While we continue to develop Tester H, it’s worth keeping some of the platform’s known limitations and issues in mind. Avoiding these or working around them can optimize your usage of the platform. Please notify us of any other pain points or issues you may come across.

Step limits

A single action block, for example “When I log in using this <username> and this <password>” is limited to 30 steps. However, an action with 30 relevant steps is neither likely not recommended as this can overly complicate the scenario and compromise the quality of the test suite itself.

Access to websites behind a proxy

Tester H operates by directly accessing websites via standard web protocols. This means that Tester H cannot access or process any website or web resource that is not publicly available on the internet.

Providing TesterH with unreachable URLs (e.g., internal network addresses, sites behind firewalls without proper access configuration, or non-existent domains) will always result in a test failure.

To ensure successful test execution, please verify that all URLs provided to Tester H are publicly accessible and correctly configured for external access.

Final state verification

Tester H is designed solely to verify the final visible state of a webpage. It cannot perform any actions (like clicking, typing, or scrolling) at this final stage of evaluation.

This means that any condition or outcome you ask Tester H to check must be visually obvious and completely present on the final landing page it’s testing.
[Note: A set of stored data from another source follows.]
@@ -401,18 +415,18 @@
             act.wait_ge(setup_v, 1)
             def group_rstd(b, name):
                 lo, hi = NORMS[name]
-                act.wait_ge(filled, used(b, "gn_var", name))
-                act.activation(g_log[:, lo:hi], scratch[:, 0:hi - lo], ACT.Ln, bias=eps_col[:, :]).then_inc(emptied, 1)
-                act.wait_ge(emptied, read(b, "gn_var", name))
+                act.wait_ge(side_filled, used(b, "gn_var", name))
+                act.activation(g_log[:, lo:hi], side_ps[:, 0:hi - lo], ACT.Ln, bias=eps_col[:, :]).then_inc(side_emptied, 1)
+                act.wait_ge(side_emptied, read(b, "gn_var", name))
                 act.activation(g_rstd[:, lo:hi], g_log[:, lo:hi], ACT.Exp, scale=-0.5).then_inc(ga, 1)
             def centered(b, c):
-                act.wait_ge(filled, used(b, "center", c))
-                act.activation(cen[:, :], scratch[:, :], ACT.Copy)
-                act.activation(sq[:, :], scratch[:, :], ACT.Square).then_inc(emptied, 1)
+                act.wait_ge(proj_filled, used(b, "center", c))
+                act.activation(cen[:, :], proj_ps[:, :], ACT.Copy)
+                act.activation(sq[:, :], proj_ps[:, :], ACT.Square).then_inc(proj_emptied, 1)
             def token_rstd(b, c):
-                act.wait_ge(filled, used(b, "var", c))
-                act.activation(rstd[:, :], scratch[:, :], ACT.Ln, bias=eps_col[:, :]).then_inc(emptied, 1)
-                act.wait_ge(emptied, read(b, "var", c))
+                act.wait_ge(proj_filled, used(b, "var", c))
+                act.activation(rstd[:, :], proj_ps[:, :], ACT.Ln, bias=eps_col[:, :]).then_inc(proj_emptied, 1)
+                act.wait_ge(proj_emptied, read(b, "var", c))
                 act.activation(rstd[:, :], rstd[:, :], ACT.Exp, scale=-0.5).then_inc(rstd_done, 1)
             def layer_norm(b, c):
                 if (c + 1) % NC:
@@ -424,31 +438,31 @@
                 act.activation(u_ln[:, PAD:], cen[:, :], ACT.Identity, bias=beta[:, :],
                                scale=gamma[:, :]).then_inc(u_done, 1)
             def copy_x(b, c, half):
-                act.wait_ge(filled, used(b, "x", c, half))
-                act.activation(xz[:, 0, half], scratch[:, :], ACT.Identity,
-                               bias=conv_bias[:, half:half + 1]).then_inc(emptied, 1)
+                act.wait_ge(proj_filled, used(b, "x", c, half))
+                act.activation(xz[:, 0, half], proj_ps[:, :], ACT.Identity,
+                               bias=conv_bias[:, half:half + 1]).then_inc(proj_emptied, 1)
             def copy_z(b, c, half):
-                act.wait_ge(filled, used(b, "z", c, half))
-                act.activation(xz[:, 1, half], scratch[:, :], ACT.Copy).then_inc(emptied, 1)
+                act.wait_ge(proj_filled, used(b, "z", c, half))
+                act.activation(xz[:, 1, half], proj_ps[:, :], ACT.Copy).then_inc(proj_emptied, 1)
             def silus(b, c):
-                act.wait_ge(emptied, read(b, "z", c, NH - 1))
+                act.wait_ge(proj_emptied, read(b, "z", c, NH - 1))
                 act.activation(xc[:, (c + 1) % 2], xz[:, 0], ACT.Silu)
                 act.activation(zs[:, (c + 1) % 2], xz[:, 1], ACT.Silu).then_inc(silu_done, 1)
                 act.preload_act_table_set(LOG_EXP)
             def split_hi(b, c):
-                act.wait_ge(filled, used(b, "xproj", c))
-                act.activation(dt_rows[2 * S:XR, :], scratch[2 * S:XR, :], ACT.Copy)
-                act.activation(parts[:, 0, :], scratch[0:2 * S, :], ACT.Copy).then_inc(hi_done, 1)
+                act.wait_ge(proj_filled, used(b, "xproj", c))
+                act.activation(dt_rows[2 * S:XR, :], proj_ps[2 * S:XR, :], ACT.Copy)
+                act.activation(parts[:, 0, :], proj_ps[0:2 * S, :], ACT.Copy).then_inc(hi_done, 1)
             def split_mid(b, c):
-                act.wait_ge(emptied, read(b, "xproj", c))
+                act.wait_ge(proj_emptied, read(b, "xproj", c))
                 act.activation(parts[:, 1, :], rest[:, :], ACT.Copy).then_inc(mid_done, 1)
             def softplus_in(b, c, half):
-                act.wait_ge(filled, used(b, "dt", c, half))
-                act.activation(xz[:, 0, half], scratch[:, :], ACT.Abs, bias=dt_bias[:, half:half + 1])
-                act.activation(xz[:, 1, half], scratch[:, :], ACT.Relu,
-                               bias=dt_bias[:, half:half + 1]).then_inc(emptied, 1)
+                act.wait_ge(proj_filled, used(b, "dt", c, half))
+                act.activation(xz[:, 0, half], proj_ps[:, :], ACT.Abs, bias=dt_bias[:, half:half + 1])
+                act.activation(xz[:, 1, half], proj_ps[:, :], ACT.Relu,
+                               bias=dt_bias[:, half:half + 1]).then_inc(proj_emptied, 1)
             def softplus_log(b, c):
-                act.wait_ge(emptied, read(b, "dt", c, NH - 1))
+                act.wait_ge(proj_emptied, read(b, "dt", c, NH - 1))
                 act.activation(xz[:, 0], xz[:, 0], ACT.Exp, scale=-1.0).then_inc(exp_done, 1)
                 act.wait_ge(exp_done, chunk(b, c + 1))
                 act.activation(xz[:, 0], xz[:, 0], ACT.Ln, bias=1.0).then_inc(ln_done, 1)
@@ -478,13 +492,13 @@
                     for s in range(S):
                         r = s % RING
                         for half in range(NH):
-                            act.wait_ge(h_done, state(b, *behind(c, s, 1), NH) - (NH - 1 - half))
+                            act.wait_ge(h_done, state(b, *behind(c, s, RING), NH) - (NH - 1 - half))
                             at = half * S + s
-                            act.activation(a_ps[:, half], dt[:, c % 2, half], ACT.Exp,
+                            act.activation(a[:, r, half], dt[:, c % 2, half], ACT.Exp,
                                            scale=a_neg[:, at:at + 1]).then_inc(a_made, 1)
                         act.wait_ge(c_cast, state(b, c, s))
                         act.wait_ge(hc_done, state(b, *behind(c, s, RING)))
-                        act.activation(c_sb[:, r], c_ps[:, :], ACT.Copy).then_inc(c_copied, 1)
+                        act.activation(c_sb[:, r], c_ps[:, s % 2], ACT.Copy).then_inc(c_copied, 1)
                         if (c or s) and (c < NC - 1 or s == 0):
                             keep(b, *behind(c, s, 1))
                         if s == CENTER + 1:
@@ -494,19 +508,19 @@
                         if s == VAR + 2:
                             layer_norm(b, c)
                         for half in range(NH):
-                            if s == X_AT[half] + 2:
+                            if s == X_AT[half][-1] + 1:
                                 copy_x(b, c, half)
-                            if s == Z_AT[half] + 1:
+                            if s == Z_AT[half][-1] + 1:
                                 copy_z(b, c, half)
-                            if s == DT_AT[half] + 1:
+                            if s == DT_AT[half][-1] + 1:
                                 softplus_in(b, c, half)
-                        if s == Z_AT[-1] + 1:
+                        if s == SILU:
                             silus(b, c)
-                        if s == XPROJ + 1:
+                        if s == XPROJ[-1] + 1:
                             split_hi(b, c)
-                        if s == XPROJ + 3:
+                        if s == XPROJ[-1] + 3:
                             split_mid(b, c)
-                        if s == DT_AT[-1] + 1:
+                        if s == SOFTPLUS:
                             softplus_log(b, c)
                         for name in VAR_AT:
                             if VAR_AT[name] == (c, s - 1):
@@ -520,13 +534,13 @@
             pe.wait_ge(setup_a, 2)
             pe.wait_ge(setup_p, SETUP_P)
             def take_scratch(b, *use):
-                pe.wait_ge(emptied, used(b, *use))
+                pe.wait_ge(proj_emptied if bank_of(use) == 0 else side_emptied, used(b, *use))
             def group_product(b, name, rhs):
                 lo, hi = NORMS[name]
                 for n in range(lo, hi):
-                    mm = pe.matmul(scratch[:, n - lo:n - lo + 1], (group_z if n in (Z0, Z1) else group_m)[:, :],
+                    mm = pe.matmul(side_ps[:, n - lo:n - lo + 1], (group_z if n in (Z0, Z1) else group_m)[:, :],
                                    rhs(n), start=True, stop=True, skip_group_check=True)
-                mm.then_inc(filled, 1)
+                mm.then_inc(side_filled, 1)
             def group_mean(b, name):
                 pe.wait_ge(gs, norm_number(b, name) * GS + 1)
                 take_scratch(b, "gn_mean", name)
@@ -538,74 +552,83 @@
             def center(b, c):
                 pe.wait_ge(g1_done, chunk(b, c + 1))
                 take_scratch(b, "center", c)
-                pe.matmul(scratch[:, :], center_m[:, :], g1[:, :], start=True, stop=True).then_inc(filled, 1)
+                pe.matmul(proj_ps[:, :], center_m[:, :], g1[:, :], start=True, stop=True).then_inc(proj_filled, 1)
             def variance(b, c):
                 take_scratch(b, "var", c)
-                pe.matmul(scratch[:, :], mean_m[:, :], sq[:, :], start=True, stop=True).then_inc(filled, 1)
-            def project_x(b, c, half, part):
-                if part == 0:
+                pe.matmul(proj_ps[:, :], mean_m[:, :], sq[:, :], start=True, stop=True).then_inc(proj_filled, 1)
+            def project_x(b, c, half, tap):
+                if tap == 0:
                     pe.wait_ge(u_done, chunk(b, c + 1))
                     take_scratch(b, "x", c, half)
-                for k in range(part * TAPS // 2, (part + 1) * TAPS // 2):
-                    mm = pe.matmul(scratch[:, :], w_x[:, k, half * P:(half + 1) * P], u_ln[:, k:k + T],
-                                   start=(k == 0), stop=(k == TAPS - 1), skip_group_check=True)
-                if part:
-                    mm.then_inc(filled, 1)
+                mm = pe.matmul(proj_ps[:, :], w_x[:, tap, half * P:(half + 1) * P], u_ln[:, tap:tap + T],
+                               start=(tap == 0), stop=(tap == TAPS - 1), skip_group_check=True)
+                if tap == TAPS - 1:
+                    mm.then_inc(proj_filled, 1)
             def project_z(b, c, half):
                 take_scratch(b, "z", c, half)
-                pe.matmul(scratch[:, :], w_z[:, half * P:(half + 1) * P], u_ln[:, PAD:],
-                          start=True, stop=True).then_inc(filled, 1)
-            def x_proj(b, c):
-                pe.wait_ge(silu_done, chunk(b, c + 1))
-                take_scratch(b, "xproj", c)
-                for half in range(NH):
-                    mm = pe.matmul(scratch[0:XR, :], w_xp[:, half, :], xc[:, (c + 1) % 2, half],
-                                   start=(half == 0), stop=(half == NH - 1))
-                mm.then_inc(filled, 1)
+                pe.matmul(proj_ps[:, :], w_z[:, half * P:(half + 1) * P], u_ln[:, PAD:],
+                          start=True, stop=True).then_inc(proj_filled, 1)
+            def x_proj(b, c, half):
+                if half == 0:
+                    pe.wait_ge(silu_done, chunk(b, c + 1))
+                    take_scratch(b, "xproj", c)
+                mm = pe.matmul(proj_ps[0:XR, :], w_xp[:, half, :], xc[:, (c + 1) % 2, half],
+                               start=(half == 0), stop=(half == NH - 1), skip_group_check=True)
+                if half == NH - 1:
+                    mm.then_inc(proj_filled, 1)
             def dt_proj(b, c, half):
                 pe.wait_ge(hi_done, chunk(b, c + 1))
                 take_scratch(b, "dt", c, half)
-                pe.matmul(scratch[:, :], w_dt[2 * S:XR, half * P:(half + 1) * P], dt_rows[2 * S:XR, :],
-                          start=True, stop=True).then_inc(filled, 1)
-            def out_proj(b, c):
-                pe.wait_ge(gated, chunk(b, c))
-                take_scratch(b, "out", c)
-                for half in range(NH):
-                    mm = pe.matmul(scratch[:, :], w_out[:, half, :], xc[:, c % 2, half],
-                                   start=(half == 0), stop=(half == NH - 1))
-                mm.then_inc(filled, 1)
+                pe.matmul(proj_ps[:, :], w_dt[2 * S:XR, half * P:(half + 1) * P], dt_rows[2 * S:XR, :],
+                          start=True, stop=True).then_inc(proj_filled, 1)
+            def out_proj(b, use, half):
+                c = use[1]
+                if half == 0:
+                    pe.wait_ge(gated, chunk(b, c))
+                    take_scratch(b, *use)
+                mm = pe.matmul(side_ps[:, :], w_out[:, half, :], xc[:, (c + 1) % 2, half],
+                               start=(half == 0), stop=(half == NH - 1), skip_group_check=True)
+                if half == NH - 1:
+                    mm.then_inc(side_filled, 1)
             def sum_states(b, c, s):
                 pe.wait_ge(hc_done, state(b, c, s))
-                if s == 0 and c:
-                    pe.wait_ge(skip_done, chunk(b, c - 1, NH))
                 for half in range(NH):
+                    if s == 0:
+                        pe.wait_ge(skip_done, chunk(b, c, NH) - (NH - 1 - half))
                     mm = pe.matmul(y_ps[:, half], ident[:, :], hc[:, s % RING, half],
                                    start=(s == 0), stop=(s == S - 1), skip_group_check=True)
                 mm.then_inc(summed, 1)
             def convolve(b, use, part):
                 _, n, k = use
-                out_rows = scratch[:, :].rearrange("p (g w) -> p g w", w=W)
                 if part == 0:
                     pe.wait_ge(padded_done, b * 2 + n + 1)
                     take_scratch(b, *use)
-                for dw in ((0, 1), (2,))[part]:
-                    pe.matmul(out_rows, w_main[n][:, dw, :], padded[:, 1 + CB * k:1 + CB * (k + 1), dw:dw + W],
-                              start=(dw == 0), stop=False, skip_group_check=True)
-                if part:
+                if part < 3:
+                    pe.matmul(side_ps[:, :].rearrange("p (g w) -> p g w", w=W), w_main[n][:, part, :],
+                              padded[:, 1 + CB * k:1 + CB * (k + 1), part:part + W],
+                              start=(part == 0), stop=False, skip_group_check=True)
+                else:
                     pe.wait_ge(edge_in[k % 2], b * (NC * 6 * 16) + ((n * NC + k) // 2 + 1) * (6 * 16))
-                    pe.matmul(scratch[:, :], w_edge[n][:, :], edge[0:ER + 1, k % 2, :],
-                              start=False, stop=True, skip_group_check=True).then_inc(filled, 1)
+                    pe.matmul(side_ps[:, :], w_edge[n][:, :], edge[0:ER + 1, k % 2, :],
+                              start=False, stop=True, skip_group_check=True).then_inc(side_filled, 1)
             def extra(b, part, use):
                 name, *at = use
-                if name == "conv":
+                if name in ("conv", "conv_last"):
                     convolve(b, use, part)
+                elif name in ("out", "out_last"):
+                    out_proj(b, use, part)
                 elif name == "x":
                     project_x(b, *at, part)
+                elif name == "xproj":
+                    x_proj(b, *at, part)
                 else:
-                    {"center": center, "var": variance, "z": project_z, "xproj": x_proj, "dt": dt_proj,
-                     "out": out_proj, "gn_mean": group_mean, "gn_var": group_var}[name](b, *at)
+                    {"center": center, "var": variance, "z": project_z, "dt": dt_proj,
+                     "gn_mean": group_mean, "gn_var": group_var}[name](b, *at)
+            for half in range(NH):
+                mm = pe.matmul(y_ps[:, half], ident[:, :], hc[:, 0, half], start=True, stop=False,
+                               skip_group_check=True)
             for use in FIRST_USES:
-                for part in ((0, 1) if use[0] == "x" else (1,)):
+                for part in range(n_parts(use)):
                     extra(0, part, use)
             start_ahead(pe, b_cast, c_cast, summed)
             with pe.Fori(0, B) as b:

If the expected state requires an interaction to be revealed, or if it’s on a subsequent page, Tester H will report a failure.

Also, prompt instructions based on brief or quick visual changes will likely not work. For example, “a pop-up appears for two seconds” cannot be reliably verified, as Tester H captures a static final state, not a live interaction.

To ensure successful evaluation by Tester H, make sure your prompt instructions apply to webpage elements that are immediately and fully visible on the final page of your test flow.

Non-idempotent actions in prompts

A “non-idempotent” prompt is one that, if run multiple times, will not produce the same result after the first execution and may lead to a failure.

For example, if your prompt instructs an agent to:

  • Log in: The first time it runs, it logs in. Rerunning it might cause a failure if the system detects an already active session or expects specific state changes upon login that are only valid once.
  • Add a user to a group: The first time it runs, the user is added. Rerunning it will likely fail because the user is already a member of that group.

Tester H (or any agent) expects a consistent environment. If an action within a test can’t be safely repeated without altering the expected outcome or causing an error, it’s considered non-idempotent in this context. This makes testing and debugging unreliable.

To ensure robust and repeatable tests, design your prompts and the underlying test environment to be as idempotent as possible. This often means ensuring that actions can be repeated without unintended side effects or failures.

Complex interactions

Tester H performs less well when simulating more complicated or scroll-heavy interactions, such as interactive maps with layered scrolling or E-commerce product lists with many filters.